Uno de los grandes
descubrimientos, que hice en la escuela, fue en la clase de anatomía que
tuvimos un día con un profesor. Nos mostró unas diapositivas donde se exhibía
el esqueleto humano. No sabía que dentro del cuerpo tuviéramos
tantos huesos. Ver el esqueleto entero, la calavera con esos «ojos» enormes y
esa «risa» desmesurada, me deslumbró. No salía de mi asombro, y
fue, al regreso, tema de conversación en mi casa. Me pareció algo tan
extraordinario que se lo contaba a cada rato, a mi hermana y le mostraba mis manos para que viera dónde estaban los huesos.
Otro día, la primera
vez que tuve clase de canto, viví una nueva experiencia increíble: el piano.
Nunca había visto ni oído un piano.
Nos condujeron con el
mayor orden, en formación estricta, al salón de música. Yo tenía muchos niños
delante, me sentía pequeña entre todos ellos, no veía nada más que la nuca de
los que me precedían. De pronto se oyeron los primeros acordes del piano. Quedé
anonadada, estática, alerta los oídos a eso tan hermoso que por primera vez
experimentaba: la música. El piano continuó exhalando su voz y los niños comenzaron
a cantar; no me dejaban oír esa música tan bella y quería ver de dónde salía.

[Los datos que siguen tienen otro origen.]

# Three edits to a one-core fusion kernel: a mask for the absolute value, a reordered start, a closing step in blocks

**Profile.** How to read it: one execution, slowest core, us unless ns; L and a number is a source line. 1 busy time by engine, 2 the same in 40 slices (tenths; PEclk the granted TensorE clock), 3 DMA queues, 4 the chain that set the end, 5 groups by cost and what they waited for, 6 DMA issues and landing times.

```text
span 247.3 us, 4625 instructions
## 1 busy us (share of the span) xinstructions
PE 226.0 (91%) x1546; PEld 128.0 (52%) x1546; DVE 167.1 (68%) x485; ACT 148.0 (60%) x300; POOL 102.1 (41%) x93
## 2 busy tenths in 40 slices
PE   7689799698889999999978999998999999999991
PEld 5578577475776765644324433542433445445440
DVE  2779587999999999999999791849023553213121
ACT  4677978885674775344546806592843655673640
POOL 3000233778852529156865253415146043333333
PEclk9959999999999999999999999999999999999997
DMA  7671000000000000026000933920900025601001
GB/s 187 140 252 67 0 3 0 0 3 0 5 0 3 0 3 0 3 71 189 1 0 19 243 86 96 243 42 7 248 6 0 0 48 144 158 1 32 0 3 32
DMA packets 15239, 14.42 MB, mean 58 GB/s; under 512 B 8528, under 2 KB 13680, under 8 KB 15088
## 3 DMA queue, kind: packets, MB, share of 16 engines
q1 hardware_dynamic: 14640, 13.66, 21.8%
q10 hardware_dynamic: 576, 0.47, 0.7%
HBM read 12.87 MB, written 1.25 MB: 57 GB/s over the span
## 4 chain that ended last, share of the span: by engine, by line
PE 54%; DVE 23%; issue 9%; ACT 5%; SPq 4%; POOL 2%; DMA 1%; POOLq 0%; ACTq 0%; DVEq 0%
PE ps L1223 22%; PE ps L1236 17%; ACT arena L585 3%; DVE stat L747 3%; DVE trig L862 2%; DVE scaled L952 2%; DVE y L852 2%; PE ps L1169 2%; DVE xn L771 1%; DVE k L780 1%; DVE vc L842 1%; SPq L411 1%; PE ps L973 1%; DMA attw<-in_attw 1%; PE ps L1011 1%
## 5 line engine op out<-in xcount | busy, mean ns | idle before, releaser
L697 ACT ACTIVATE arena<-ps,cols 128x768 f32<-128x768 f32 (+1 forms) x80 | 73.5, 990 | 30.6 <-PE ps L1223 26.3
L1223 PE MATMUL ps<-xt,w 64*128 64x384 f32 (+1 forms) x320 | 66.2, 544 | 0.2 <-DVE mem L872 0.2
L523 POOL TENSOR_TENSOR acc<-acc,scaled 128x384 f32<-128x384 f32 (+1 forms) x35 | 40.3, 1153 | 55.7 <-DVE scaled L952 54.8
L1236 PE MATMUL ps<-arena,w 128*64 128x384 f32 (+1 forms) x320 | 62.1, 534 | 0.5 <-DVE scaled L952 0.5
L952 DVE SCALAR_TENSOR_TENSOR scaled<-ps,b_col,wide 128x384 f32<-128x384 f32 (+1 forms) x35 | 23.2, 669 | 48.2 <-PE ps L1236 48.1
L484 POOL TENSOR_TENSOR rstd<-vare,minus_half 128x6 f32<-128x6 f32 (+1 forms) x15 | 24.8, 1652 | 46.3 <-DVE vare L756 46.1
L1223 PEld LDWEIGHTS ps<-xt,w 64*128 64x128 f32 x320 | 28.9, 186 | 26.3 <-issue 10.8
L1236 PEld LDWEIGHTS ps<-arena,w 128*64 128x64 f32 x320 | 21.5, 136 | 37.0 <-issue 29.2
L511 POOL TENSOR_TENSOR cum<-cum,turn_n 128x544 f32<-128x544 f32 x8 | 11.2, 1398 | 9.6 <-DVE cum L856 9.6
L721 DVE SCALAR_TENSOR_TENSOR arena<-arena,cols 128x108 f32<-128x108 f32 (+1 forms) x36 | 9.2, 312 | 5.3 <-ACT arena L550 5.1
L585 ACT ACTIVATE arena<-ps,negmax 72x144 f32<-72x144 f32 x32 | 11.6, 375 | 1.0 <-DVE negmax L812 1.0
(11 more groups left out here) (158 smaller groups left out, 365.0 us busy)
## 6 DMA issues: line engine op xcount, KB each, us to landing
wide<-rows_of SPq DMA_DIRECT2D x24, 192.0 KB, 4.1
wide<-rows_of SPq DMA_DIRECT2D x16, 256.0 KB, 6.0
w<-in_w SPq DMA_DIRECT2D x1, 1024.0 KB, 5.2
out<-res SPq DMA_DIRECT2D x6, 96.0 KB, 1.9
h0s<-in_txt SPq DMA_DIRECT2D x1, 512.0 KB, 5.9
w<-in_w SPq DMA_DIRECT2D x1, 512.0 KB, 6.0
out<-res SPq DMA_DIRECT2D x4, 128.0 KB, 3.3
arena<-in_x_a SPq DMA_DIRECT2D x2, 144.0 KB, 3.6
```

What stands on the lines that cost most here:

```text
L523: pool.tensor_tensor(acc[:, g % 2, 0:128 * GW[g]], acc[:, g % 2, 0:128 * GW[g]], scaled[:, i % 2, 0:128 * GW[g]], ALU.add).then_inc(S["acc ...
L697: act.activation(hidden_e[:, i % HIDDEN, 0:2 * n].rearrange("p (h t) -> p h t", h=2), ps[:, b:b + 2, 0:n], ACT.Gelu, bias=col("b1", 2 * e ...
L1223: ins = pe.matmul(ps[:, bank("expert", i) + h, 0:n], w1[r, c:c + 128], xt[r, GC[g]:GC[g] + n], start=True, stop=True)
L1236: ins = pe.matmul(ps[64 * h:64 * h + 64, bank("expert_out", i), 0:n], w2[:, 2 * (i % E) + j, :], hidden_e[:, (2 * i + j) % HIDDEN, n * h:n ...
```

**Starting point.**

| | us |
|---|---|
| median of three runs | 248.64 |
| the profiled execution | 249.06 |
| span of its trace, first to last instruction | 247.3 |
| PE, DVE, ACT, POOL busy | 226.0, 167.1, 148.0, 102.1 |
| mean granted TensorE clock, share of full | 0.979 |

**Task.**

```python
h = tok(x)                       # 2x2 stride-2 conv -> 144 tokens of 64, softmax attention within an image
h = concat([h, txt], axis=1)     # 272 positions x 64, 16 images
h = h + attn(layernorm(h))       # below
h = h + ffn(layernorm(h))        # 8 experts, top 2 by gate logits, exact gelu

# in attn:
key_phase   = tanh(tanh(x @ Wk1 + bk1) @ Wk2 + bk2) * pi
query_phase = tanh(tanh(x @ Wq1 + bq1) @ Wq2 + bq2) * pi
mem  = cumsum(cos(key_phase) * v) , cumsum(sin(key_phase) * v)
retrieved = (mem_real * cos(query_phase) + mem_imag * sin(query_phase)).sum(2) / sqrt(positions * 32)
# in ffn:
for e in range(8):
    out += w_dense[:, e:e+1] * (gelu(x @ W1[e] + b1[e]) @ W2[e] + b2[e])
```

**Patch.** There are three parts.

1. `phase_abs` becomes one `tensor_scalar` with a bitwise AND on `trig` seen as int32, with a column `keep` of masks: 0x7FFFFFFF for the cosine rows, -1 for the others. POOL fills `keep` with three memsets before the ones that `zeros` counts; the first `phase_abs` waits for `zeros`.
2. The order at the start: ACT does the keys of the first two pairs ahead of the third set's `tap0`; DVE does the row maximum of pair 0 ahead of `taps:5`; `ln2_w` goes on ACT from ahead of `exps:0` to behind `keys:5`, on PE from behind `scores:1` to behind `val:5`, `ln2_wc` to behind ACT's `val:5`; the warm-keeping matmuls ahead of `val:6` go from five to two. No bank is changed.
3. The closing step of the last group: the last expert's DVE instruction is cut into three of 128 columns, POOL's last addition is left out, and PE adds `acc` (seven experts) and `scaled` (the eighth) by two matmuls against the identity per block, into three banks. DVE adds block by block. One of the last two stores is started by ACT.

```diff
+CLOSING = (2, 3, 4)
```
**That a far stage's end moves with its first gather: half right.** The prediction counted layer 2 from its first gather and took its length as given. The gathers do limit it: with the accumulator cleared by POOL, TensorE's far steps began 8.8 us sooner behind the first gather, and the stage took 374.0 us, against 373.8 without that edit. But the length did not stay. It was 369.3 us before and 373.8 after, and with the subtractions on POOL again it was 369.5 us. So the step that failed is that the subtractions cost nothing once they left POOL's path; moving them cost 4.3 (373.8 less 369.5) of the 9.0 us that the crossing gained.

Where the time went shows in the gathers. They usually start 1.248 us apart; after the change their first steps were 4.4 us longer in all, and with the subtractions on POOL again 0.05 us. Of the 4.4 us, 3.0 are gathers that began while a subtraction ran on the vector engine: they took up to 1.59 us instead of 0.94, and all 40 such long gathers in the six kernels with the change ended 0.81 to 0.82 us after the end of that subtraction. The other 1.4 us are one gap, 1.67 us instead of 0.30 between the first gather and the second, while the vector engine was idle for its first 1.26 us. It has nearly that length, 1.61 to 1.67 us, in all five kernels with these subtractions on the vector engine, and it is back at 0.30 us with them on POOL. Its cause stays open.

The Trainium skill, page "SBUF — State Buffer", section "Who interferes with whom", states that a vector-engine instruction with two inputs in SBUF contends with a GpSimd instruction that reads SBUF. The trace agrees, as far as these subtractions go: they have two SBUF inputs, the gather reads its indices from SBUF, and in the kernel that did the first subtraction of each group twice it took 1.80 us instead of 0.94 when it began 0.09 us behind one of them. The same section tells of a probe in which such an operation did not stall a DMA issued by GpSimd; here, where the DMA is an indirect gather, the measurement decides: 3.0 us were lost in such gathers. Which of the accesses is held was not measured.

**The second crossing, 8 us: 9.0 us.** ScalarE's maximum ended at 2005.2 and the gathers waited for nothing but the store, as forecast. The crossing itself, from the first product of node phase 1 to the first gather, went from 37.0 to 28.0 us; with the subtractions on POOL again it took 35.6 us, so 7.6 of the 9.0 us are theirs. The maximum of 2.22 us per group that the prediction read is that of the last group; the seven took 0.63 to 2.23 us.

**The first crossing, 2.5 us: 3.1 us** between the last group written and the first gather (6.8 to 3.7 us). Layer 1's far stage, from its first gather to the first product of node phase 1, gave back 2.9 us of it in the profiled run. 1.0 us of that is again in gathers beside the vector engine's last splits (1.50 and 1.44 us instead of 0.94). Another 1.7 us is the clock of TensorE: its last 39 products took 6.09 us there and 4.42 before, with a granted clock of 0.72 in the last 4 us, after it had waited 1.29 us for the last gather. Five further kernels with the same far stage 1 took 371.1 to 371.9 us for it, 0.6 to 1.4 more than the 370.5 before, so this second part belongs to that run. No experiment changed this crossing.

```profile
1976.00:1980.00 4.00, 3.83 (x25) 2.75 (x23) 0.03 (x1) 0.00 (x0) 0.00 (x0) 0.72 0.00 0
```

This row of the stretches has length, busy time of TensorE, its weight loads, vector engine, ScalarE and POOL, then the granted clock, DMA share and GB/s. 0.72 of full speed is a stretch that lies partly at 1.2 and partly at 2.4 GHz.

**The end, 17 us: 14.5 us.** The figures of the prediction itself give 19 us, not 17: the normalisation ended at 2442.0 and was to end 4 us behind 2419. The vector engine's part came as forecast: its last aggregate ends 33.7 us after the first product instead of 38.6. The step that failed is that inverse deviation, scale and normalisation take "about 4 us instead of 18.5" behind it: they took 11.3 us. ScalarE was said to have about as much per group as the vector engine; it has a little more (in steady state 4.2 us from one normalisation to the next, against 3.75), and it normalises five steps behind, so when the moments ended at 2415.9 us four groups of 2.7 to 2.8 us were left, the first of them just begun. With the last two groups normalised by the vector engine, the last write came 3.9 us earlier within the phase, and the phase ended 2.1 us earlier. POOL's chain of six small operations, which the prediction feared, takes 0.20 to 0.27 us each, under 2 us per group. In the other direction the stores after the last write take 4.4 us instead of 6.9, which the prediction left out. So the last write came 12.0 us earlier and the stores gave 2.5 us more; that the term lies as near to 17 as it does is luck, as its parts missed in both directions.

Como en sueños, fui abriéndome paso, hasta llegar
al frente. Allí estaba aquello, vibrante y oscuro, que hacía latir con fuerza
mi corazón. De pronto alguien, que nunca supe quién fue, me retiró con fuerza
de una oreja y me volvió a mi lugar, diciéndome, con enojo, que no podía
salir de mi sitio. No comprendí por qué no me dejaban ver y oír, por qué
tenían que gritar tanto todos, por encima de esa música hermosa que se oía.
A partir de ese día, esperaba ansiosa la clase de música. Cada día me gustaba más la escuela. Iba y volvía llena de entusiasmo y curiosidad.